Abhijai Mansingh

Personal information
- Born: 17 April 1997 (age 29) Jamaica

Career statistics
| Competition | FC | LA |
| Matches | 5 | 6 |
| Runs scored | 248 | 55 |
| Batting average | 27.55 | 52.88 |
| 100s/50s | 0/3 | 0/0 |
| Top score | 62* | 21* |
| Balls bowled | 703 | 210 |
| Wickets | 12 | 3 |
| Bowling average | 29.33 | 60.66 |
| 5 wickets in innings | - | - |
| 10 wickets in match | - | - |
| Best bowling | 3/47 | 2/54 |
| Catches/stumpings | 2/– | 2/– |
- Source: Cricinfo, 1 April 2023

= Abhijai Mansingh =

West Indian cricketer (born 1997)

Abhijai Mansingh (born 17 April 1997) is a Jamaican cricketer.
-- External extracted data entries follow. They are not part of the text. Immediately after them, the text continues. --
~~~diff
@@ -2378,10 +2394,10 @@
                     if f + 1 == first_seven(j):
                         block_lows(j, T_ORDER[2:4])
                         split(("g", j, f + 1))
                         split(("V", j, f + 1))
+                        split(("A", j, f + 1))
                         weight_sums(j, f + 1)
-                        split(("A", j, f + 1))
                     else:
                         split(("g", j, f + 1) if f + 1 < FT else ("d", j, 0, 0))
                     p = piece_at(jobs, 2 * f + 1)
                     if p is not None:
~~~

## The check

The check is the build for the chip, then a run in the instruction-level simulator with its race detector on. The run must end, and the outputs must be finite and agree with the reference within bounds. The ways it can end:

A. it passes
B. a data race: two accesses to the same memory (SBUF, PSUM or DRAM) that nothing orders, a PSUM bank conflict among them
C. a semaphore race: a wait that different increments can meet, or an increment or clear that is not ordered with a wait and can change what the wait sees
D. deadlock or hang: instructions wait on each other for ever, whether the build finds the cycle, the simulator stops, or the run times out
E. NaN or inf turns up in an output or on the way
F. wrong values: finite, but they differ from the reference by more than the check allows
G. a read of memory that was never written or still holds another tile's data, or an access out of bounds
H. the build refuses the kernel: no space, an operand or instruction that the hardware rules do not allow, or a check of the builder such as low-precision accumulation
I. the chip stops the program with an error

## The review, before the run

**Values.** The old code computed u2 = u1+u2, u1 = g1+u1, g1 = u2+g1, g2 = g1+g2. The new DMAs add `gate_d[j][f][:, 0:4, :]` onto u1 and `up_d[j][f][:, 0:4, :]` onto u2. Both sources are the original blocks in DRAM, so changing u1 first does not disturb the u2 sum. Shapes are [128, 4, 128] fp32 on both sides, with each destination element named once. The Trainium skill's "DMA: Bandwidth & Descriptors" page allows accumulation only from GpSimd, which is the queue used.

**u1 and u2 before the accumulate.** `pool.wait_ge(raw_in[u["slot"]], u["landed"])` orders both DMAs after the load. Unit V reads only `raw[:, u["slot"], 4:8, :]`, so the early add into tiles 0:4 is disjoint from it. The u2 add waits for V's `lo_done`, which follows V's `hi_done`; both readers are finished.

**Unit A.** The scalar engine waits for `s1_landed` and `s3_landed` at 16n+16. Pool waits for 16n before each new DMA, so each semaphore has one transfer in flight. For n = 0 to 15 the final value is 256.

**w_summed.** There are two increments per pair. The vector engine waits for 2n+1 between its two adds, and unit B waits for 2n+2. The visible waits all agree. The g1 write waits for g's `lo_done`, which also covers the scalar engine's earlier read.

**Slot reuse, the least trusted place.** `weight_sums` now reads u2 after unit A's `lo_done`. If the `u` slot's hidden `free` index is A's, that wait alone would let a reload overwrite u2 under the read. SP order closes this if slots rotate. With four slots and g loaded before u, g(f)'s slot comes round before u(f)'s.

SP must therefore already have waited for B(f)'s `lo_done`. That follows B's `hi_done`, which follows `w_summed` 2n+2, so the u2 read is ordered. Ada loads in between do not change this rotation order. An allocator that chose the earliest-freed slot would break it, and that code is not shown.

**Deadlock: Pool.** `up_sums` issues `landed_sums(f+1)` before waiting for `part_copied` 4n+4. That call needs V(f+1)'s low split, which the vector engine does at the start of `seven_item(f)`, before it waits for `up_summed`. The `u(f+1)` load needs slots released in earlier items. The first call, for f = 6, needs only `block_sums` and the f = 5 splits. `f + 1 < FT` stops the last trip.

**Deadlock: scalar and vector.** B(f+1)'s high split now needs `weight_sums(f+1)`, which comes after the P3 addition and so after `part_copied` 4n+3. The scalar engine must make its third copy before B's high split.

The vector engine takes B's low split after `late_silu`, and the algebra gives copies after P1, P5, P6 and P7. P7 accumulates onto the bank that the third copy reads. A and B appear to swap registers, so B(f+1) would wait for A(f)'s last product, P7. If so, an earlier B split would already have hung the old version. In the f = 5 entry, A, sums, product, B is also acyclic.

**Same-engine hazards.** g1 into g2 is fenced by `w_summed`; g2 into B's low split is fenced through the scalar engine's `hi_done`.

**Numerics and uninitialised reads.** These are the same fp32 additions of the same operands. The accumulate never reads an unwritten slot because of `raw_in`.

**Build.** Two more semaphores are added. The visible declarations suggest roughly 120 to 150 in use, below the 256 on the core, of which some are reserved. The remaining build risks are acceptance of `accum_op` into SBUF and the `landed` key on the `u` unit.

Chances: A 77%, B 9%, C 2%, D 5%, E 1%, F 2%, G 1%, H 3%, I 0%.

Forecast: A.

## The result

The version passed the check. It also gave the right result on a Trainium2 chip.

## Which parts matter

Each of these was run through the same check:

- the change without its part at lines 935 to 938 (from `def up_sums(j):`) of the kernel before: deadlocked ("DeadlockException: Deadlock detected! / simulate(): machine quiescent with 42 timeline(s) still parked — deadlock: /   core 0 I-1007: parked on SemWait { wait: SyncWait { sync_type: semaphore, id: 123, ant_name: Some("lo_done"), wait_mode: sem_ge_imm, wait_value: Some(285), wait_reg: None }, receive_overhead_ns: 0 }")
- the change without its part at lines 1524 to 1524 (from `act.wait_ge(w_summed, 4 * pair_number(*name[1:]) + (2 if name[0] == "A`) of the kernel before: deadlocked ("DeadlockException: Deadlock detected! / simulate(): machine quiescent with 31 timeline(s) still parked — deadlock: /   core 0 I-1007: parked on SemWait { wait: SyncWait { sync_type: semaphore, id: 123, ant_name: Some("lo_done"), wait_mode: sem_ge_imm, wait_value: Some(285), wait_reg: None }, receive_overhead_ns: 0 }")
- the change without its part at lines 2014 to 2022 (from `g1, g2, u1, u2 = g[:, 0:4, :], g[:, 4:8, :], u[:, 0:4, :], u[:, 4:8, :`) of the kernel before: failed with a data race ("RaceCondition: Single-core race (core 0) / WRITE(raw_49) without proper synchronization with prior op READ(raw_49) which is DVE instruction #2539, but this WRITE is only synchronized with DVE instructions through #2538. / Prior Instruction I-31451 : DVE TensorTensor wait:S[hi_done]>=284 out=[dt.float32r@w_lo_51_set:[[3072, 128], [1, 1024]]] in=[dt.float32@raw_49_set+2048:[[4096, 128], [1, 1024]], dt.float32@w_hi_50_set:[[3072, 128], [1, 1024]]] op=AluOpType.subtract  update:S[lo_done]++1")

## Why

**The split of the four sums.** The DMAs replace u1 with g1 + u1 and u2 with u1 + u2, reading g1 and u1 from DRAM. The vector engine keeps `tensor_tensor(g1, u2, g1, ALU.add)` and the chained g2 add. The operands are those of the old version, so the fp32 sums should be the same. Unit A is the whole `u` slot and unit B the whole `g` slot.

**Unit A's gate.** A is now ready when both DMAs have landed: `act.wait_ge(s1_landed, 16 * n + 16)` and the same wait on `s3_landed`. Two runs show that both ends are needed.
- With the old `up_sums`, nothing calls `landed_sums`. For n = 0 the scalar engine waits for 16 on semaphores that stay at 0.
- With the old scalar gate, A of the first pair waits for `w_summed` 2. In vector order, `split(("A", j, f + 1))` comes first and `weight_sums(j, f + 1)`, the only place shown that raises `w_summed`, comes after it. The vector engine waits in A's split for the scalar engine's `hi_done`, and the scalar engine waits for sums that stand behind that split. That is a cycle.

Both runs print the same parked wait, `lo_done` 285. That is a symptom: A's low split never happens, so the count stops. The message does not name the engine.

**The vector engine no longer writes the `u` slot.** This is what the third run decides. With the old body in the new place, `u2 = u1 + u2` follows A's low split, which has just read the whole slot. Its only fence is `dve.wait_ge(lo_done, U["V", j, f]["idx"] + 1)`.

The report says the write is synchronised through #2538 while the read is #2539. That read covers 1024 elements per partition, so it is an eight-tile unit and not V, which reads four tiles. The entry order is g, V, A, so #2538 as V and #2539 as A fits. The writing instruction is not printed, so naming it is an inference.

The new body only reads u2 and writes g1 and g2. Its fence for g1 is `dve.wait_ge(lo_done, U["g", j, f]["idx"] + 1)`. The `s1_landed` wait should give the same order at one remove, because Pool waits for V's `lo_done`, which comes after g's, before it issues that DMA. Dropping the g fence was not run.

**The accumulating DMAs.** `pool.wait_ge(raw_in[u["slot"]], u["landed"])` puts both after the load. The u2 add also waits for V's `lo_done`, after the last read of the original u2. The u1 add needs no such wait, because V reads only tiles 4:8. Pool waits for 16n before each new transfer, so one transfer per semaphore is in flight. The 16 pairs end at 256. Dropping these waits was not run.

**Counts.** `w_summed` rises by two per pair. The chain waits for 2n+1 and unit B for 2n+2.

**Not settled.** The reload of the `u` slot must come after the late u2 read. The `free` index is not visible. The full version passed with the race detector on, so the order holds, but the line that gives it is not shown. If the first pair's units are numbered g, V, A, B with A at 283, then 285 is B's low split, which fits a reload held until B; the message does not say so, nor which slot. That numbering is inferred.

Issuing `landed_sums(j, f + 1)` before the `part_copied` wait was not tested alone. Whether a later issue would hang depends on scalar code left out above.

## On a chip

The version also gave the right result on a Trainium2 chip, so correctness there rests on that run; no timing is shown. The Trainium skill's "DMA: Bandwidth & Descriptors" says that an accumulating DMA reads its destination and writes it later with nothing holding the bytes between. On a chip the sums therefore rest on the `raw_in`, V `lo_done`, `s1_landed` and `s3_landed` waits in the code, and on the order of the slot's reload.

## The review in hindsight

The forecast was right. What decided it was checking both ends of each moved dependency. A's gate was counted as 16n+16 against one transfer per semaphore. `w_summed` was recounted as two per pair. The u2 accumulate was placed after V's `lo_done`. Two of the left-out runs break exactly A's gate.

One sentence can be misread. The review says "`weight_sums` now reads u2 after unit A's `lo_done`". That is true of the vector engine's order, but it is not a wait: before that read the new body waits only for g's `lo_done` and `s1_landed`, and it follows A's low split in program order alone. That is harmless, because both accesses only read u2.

He made his List A debut on 9 November 2019, for Combined Campuses and Colleges in the 2019–20 Regional Super50 tournament. He was in the Jamaica Tallawahs squad for the 2021 Caribbean Premier League season, but did not play any games.

==Personal life==
Mansighn was born in Jamaica. His grand father moved to Jamaica from Canada. He holds dual citizenship in both Jamaica and Canada.